Attachment: bug17609.zip (application/x-zip-compressed, text), 94.32 KiB.

[14 Mar 2006 14:25] Jörg Nowak
The bug is still there in 5.1.2_a-drop5p9.

We have thwe impression that this occurs sometimes in the time when a client which is connected via NDB_API has connection problems to the management server.

May be that is a hint to search for it.
[21 Mar 2006 8:41] Jörg Nowak
Today night we had a complete cluster crash because of that:

Forced node shutdown completed. Initiated by signal 0. Caused by error 2809: 'Temporary on access to file(Internal error, programming error or missing error message, please report a bug). Temporary error, restart node'.
Node 3: Forced node shutdown completed. Initiated by signal 0. Caused by error 2809: 'Temporary on access to file(Internal error, programming error or missing error message, please report a bug). Temporary error, restart node'.
Node 4: Forced node shutdown completed. Initiated by signal 0. Caused by error 2809: 'Temporary on access to file(Internal error, programming error or missing error message, please report a bug). Temporary error, restart node'.
Node 2: Forced node shutdown completed. Initiated by signal 0. Caused by error 2305: 'Arbitrator shutdown, please investigate error(s) on other node(s)(Arbitration error). Temporary error, restart node'.
Node 6: Forced node shutdown completed. Initiated by signal 0. Caused by error 2305: 'Arbitrator shutdown, please investigate error(s) on other node(s)(Arbitration error).
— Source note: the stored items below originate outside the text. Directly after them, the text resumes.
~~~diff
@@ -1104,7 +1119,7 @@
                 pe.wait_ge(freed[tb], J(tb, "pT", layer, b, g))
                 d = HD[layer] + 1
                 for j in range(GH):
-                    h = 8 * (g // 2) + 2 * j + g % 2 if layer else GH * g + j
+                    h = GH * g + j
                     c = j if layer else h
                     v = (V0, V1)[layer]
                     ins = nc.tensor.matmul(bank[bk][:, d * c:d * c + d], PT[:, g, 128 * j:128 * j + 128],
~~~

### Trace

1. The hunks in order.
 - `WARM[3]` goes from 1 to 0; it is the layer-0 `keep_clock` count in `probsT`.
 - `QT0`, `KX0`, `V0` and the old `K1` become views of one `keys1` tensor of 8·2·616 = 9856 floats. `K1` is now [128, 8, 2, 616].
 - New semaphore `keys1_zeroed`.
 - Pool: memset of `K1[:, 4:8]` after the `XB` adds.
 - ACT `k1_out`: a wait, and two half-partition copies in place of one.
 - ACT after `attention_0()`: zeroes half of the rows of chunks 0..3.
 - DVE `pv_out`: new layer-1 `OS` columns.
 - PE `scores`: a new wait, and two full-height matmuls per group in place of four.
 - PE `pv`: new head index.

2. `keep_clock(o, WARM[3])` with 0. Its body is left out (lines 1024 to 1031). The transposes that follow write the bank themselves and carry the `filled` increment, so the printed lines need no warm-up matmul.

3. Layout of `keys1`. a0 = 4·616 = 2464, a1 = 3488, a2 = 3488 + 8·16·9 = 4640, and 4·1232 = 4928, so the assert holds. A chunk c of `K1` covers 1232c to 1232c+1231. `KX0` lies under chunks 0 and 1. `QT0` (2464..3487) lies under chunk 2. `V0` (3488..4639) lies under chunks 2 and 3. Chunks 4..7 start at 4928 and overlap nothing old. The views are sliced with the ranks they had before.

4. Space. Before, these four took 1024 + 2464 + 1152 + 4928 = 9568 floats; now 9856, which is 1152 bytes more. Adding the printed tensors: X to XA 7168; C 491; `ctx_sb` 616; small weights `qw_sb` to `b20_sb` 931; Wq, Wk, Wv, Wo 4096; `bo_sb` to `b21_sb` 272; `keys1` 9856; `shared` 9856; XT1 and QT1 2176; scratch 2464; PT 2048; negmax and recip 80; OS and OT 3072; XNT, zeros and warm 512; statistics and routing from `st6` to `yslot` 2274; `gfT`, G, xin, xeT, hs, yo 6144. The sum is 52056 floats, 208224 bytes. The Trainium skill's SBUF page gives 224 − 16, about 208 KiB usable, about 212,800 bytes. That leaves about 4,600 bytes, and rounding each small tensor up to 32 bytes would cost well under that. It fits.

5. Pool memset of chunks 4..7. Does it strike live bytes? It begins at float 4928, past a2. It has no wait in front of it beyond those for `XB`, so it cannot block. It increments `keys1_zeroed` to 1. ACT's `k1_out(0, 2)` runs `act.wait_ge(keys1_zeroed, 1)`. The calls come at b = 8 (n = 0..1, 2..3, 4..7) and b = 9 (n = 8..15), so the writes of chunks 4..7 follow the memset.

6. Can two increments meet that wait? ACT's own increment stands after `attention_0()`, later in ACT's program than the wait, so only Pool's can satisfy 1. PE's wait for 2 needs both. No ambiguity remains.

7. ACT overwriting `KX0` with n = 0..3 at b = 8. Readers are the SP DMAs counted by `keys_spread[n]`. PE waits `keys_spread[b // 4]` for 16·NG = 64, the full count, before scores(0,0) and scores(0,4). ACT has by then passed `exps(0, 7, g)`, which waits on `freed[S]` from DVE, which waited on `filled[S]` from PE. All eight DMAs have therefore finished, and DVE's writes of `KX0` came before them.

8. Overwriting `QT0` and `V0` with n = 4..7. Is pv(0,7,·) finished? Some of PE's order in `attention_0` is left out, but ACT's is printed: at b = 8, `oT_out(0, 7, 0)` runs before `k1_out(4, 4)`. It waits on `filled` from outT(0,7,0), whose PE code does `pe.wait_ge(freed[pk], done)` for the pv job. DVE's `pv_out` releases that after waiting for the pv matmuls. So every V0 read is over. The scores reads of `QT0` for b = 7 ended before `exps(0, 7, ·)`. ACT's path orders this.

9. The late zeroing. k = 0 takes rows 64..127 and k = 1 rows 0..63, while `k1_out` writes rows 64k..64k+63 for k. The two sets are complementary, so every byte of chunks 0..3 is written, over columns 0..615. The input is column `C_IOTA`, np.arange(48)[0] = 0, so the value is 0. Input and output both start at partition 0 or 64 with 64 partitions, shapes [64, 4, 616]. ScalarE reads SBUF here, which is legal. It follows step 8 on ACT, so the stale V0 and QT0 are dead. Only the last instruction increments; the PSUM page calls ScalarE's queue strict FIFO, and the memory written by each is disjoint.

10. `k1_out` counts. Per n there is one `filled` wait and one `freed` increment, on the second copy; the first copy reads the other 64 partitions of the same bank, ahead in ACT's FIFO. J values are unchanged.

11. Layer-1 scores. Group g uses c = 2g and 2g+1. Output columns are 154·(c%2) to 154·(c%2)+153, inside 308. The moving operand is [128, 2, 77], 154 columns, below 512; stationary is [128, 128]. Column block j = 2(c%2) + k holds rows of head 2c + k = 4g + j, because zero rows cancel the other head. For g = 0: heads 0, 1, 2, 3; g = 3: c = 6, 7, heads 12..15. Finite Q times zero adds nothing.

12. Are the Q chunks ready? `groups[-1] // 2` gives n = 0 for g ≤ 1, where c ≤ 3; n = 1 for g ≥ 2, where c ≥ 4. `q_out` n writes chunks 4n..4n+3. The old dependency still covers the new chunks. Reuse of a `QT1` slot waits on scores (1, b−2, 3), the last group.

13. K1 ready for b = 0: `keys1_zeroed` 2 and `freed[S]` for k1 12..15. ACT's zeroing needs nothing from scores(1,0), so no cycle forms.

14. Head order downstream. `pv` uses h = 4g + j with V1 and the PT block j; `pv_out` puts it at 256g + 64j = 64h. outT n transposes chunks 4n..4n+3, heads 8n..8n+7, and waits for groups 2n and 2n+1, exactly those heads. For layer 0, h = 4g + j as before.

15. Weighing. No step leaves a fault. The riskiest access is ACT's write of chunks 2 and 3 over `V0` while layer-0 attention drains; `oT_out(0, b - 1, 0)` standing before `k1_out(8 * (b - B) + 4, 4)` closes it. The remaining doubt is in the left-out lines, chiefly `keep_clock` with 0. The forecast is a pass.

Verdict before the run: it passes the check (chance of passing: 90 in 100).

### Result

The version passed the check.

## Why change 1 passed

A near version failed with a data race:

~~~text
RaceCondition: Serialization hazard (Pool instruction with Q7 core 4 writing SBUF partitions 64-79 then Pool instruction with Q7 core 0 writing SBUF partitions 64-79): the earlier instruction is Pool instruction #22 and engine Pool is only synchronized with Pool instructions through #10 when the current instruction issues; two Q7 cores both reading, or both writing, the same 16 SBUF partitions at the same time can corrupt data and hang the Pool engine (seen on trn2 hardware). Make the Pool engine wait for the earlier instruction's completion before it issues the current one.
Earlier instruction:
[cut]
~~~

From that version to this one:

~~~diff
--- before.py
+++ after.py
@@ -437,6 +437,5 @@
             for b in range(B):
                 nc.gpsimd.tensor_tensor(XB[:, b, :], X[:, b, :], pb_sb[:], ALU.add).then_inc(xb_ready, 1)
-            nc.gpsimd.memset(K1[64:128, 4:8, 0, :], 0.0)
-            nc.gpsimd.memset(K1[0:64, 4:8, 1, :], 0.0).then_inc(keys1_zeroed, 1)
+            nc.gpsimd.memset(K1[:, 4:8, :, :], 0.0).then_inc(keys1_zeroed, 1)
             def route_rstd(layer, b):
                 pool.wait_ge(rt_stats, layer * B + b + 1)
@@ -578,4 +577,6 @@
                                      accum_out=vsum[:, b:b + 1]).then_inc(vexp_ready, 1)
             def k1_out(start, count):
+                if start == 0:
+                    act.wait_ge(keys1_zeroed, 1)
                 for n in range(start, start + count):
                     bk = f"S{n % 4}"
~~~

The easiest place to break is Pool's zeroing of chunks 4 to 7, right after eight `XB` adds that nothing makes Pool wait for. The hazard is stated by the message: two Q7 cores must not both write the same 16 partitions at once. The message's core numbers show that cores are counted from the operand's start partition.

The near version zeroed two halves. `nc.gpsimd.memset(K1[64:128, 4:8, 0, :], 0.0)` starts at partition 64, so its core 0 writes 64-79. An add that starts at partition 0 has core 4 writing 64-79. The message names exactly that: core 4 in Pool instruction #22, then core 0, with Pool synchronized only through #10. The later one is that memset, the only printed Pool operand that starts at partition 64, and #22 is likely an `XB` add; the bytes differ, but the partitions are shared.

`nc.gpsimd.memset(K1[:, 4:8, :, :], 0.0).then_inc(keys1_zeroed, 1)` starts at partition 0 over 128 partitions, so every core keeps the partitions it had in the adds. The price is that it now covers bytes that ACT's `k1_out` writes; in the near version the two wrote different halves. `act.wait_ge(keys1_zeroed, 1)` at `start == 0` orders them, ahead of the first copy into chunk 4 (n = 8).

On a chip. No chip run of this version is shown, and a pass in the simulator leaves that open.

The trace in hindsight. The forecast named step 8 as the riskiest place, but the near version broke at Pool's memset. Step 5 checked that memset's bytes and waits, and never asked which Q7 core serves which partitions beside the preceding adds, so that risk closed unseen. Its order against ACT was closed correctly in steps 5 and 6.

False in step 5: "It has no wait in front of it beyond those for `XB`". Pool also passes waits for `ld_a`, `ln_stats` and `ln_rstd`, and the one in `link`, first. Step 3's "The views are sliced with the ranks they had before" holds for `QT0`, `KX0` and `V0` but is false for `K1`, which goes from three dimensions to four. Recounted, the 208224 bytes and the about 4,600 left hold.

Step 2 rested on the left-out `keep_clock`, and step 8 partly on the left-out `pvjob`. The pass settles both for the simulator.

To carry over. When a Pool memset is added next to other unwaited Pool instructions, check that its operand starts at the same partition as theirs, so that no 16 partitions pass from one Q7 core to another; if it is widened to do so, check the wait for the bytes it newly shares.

Temporary error, restart node'.
Node 8: Forced node shutdown completed. Initiated by signal 0. Caused by error 2305: 'Arbitrator shutdown, please investigate error(s) on other node(s)(Arbitration error). Temporary error, restart node'.
Node 7: Forced node shutdown completed. Initiated by signal 0. Caused by error 2305: 'Arbitrator shutdown, please investigate error(s) on other node(s)(Arbitration error). Temporary error, restart node'.
Node 9: Forced node shutdown completed. Initiated by signal 0. Caused by error 2305: 'Arbitrator shutdown, please investigate error(s) on other node(s)(Arbitration error). Temporary error, restart node'.

Therefore I change the priority to level S1 (critical)
[21 Mar 2006 9:08] Jörg Nowak
I tried to restart the crashed cluster but that fails too:

2006-03-21 09:58:28 [MgmSrvr] INFO     -- Node 8: Possible bug in Dbdih::execBLOCK_COMMIT_ORD c_blockCommit = 1 c_blockCommitNo = 5 sig->failNo =

This message comes in the majority of the 8 ndb node cluster therefore the cluster doesn't restart.
[12 May 2006 7:18] Valeriy Kravchuk
Please, try to repeat with the latest version in your brunch, -drop5p13, and inform about the results.
[12 Jun 2006 23:00] Bugs System
No feedback was provided for this bug for over a month, so it is
being suspended automatically. If you are able to provide the
information that was originally requested, please do so and change
the status of the bug back to "Open".